El Indice de Desempeño de la Arquitectura Energética Mundial señala a Noruega como el primer lugar en la producción de energía eléctrica barata, abundante y limpia que además contribuye exitosamente a los ingresos públicos nacionales. Antes de México se encuentran en éste Indice Colombia, Uruguay, Perú, Costa Rica, Brasil, Chile y Paraguay.

En Noruega se tienen 408 opciones de proveedores de energía eléctrica, hoy auto-abastace todas sus necesidades eléctricas y en 2020 fue su año récord en generación de energía eólica.

En 2004, la entonces empresa estatal Statkraft se reorganizó como una sociedad anónima bajo la propiedad del estado, fijándose como objetivo ser la empresa líder en Europa en energía compatible con el medio ambiente en viento, agua y gas al que posteriormente incorporó la energía solar.

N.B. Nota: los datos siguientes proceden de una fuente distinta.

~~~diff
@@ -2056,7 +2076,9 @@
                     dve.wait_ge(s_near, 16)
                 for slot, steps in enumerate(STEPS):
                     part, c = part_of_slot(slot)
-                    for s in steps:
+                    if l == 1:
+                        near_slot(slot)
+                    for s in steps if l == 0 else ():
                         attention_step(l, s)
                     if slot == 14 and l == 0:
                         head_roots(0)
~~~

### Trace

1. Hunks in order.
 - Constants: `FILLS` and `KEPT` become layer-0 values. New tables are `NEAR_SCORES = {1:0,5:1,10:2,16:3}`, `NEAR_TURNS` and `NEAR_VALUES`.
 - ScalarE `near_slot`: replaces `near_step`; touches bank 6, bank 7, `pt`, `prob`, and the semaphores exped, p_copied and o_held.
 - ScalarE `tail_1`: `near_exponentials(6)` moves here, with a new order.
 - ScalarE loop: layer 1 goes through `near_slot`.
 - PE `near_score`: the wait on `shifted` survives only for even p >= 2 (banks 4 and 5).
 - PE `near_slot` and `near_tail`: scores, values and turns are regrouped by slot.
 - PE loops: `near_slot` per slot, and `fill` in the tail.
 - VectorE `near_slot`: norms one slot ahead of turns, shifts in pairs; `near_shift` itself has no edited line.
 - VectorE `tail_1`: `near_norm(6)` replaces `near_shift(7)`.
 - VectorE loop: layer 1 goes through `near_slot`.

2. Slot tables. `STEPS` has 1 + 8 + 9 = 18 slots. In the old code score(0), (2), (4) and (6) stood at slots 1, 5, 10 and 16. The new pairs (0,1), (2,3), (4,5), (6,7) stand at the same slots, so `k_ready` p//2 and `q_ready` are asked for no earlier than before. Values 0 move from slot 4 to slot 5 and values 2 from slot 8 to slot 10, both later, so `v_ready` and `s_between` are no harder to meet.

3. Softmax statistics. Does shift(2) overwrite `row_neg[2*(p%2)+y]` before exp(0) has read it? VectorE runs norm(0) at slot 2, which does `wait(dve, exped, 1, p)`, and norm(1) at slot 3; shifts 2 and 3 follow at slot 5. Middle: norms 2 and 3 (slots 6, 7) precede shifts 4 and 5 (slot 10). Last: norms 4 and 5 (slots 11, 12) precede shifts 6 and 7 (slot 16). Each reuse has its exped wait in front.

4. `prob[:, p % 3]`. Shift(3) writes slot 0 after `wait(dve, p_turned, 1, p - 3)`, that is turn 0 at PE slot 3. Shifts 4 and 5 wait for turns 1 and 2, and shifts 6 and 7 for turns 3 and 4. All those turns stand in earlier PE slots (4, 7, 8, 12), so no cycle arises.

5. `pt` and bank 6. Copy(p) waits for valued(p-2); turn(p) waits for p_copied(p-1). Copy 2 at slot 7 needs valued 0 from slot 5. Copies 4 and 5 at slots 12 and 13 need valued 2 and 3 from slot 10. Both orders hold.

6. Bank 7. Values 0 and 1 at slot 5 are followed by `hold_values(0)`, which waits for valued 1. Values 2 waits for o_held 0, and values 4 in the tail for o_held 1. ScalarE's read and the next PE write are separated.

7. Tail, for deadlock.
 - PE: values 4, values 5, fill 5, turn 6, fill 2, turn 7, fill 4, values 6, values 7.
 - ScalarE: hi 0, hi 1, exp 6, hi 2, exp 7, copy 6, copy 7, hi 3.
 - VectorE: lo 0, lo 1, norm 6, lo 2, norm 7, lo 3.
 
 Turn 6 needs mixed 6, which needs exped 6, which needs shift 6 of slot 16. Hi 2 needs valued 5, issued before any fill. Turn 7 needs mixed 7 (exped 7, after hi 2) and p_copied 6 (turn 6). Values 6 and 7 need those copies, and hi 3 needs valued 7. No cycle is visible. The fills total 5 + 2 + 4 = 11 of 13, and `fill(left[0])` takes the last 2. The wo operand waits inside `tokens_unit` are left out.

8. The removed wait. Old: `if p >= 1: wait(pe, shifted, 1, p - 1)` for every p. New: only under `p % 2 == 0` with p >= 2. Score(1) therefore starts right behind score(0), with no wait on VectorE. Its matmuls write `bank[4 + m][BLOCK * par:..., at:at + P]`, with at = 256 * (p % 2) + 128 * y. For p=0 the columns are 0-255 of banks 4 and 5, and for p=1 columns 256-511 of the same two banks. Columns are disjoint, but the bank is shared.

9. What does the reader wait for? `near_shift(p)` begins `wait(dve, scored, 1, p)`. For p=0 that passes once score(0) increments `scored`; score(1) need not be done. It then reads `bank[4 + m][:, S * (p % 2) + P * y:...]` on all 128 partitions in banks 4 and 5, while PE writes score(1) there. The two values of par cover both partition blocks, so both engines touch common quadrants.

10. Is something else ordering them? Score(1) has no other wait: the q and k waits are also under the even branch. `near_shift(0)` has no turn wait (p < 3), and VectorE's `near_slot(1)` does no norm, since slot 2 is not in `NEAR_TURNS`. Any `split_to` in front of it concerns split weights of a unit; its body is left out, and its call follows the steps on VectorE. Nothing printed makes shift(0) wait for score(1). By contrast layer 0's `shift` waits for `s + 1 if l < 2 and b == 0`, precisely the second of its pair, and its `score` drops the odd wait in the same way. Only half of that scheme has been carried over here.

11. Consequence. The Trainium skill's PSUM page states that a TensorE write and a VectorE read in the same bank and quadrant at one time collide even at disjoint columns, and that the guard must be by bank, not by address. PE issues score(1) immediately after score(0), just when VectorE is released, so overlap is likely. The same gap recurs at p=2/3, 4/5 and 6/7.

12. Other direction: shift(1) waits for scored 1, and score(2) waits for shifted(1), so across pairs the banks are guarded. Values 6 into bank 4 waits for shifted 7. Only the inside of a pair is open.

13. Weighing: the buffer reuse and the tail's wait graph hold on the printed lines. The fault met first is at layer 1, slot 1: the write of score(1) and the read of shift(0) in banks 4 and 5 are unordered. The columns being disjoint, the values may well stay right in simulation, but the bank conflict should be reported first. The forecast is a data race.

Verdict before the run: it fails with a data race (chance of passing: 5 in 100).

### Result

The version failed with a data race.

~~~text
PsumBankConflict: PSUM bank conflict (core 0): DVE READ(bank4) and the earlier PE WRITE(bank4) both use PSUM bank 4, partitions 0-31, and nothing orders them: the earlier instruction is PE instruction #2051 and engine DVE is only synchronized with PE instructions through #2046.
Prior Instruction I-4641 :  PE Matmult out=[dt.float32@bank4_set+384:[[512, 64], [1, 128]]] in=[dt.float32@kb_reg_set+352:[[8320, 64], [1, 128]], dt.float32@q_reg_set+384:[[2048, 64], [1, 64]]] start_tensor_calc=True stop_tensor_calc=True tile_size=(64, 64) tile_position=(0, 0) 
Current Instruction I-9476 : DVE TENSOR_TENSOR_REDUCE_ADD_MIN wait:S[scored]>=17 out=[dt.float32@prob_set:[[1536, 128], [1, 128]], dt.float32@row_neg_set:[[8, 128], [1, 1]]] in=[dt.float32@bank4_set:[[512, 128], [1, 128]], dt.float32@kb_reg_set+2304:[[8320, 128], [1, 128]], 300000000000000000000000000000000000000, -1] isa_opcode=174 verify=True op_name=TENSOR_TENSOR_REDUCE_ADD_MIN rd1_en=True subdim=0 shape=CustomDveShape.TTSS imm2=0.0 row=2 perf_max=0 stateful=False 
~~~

Hoy es un ejemplo de como una empresa estatal puede re-invertarse y autotransformarse en un caso de éxito.

Casualmente, ningún país de la OPEP aparece dentro de las primeras 50 posiciones en el Indice de Arquitectura Energética. Estados Unidos, que ocupa el lugar 55, destaca por permitir que tanto empresas privadas como públicas puedan participar en la generación, transmisión y/o distribución de energía eléctrica, tanto a nivel estatal, municipal o federal. Incluso permite sistemas cooperativos.

Hoy en Estados Unidos hay 3,199 generadores de energía eléctrica con un marco regulatorio definido en función del tipo de aprovechamiento que se le dará. Los ciudadanos estadounidenses tienen opciones para decidir su proveedor de energía eléctrica y este debería ser uno de los elementos que una reforma eléctrica vanguardista debería estarse debatiendo. Pero el debate será otro, muy muy limitado.

La pelea, la pasada discusión de la reforma energética propuesta eran apenas las migajas de una reforma energética en la que debería estarse discutiendo para que a través de la competencia y participación privada regulada por el estado mexicano nos diera opciones a los ciudadanos y empresas nacionales la oportunidad de decidir a quien y a que precio contratar energía eléctrica.

De los nuevos posibles empleos generados, los nuevos ingresos tributarios y la disminución de las millonarias pérdidas en CFE para oxigenar al presupuesto federal luego hablamos.